I’ve worked with so many successful people over the years, those for whom their values drive them to make a difference and so many share with me their niggling thoughts that one day they will be found out to be an imposter.

We are all riddled with judgements, those we took on as children, those we make of ourselves, those we suppose exist in the mind of the other. We judge ourself by a hidden ideal. The helpful truth is that most of our pain comes from the gap between the way we believe we and the world should be and the way we in fact are. Who says what we should be. Is it an early authority figure? A parent, teacher a god? Where do we get the idea that we should be perfect when we know at some level that is simply impossible.

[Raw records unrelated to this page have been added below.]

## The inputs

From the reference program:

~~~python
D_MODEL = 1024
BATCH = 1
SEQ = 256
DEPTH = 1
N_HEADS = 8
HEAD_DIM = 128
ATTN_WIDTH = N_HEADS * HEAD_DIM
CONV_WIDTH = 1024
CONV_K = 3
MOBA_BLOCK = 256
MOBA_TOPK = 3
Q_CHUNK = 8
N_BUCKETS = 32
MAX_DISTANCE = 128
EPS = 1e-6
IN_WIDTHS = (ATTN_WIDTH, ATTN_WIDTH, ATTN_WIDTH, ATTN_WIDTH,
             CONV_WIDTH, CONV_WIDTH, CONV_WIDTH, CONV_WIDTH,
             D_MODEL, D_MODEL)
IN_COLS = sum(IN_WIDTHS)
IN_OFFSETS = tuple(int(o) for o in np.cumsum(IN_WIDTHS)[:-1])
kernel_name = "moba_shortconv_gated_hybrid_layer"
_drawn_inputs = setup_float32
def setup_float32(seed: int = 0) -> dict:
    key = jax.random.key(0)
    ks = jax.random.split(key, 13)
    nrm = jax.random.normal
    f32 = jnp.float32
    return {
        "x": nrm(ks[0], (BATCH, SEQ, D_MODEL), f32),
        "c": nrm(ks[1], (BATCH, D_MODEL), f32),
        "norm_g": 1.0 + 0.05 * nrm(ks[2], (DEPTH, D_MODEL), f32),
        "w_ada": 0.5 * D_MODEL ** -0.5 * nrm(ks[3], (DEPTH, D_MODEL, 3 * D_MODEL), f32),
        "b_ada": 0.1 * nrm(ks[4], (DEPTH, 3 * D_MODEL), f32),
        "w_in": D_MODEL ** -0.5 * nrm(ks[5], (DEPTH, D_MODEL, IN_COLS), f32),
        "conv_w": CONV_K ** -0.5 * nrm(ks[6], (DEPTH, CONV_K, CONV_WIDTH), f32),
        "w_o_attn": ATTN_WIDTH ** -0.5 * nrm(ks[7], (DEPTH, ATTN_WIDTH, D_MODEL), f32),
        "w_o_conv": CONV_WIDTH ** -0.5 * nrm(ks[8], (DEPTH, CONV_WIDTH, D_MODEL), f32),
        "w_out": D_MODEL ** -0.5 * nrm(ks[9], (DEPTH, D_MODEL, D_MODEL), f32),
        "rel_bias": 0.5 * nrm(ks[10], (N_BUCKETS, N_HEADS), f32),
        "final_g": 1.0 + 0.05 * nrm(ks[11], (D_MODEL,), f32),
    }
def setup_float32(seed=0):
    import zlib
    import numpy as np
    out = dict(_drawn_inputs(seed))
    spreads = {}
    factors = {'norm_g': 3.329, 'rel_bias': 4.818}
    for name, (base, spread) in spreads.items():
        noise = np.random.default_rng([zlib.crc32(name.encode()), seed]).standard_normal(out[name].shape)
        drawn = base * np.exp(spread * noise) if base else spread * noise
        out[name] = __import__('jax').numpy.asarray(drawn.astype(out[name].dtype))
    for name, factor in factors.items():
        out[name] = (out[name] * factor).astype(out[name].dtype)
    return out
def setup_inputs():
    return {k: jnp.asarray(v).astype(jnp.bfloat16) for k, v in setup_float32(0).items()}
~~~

The striving to be better, to be more than we are can keep us motivated to making a difference or for some of us even to get up in the morning. The problems come when we start comparing ourselves to our peers. ‘I studied with some of the finest musicians of my generation, so why wasn’t I that able? I went to university with some of the brightest minds, so why aren’t I a genius? I’ve worked with some fantastic leaders, so why aren’t I running a huge organisation? I was born in to a privileged generation, so why am I so poor?’ These whining mantras persist. We look at the gap, the absences rather than gently reflecting on how well we are us. Each primrose, or oak, or mountain or vale is of itself. It is beautiful and part of the rich ecosystem. No good if the primrose wants to be an oak, or the oak a mountain.

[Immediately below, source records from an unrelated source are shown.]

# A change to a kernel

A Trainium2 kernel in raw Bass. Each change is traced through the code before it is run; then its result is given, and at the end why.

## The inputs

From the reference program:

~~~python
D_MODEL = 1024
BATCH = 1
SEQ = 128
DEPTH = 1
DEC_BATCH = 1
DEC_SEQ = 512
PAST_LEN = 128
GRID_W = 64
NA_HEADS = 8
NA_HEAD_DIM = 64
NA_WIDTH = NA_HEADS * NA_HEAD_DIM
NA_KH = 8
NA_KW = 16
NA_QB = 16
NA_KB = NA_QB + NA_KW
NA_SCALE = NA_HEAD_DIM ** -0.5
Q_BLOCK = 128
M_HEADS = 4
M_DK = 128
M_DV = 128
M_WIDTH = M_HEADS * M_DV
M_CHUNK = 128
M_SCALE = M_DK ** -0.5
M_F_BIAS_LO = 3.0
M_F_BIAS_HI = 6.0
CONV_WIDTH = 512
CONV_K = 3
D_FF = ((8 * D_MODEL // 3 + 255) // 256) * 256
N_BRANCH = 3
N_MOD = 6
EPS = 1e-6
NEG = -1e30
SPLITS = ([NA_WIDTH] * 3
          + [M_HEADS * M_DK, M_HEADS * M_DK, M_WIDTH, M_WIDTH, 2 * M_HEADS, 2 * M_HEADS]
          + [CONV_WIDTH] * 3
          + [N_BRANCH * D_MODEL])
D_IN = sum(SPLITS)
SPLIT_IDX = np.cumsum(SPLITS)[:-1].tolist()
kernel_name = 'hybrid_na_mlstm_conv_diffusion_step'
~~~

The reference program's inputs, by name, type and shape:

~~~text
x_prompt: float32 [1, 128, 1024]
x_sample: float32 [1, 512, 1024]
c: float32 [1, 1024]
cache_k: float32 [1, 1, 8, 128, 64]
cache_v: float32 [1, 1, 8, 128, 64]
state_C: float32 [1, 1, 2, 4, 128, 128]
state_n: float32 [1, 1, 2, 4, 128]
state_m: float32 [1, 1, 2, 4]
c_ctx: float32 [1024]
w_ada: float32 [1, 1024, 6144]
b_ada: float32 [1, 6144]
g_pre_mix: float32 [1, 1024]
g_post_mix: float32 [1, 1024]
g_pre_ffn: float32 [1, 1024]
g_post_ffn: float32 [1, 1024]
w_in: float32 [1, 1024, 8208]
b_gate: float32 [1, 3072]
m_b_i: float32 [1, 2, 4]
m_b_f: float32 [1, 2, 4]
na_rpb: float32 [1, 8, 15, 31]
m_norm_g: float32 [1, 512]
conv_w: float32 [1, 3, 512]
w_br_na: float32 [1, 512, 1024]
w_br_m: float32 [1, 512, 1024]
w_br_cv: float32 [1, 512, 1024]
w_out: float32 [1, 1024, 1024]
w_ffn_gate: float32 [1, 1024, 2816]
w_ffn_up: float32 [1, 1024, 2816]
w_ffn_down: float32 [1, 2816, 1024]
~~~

Even after years of therapeutic training, leadership development, self-awareness I find myself wistfully wondering what if?

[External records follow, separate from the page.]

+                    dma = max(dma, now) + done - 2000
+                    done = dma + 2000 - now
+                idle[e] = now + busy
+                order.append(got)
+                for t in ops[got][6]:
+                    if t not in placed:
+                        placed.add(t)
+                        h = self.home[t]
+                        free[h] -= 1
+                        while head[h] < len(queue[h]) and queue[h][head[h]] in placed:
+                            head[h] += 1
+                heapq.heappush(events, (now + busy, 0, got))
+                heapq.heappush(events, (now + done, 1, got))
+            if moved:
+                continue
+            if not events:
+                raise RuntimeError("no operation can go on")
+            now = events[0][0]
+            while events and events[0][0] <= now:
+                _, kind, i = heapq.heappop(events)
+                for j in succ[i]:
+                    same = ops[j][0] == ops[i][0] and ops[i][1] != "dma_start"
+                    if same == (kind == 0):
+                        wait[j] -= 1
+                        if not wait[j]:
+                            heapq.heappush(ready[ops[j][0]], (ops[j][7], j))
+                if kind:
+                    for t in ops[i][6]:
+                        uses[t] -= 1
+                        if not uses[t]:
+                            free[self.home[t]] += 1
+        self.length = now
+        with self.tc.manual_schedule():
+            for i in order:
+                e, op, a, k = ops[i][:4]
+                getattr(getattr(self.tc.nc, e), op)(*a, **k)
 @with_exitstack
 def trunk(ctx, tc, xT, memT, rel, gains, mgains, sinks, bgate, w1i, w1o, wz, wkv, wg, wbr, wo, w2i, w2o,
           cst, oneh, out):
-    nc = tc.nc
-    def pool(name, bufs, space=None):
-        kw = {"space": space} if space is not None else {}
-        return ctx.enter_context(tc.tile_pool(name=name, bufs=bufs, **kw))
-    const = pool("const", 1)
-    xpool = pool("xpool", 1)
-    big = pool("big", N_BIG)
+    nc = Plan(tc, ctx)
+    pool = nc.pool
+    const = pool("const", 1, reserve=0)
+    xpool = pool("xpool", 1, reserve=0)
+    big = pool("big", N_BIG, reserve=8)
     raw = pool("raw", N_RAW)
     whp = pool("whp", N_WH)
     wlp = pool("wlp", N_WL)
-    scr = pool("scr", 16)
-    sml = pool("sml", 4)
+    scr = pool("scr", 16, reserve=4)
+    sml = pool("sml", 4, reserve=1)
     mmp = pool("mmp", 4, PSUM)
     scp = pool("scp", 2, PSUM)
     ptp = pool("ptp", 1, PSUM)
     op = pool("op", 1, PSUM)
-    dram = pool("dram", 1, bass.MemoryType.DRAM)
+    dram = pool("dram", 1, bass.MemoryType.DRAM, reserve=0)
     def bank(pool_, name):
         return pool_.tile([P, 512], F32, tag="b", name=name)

And yet … I sit down to acknowledge what I have actually done in the last week: worked pro bono on two music festivals I founded, helped a coach wondering what next to dig deeper to find some answers, been to the energetic launch of a book I participated in, prepared for a special dinner celebrating friendship, written to the then Home Secretary to ask her to listen ….

So by anyone’s standards that is ‘good enough’.

And yet … I realise that unlike the wellbeing brigade full of good intentioned fridge magnet philosophy my feelings of insufficiency are not individual, selfish and ego-borne but rather a realisation that we exist in scary times where the changes we want to see in the world for it to be fairer, more just, useful, kind and loving feel almost impossible: the changes are beyond one person and beyond one lifetime.

So now I’m faced with the imposter and the impossible.

How do you motivate yourself to keep going? Survival? Lack of alternatives? Or a power for change that comes from a modest and quiet acceptance that each act of loving kindness is and can be revolutionary. Turning our attention to others. What can I do for you? It won’t be perfect. I might not be what my authority figures might have wanted but it will be good enough and offered with love.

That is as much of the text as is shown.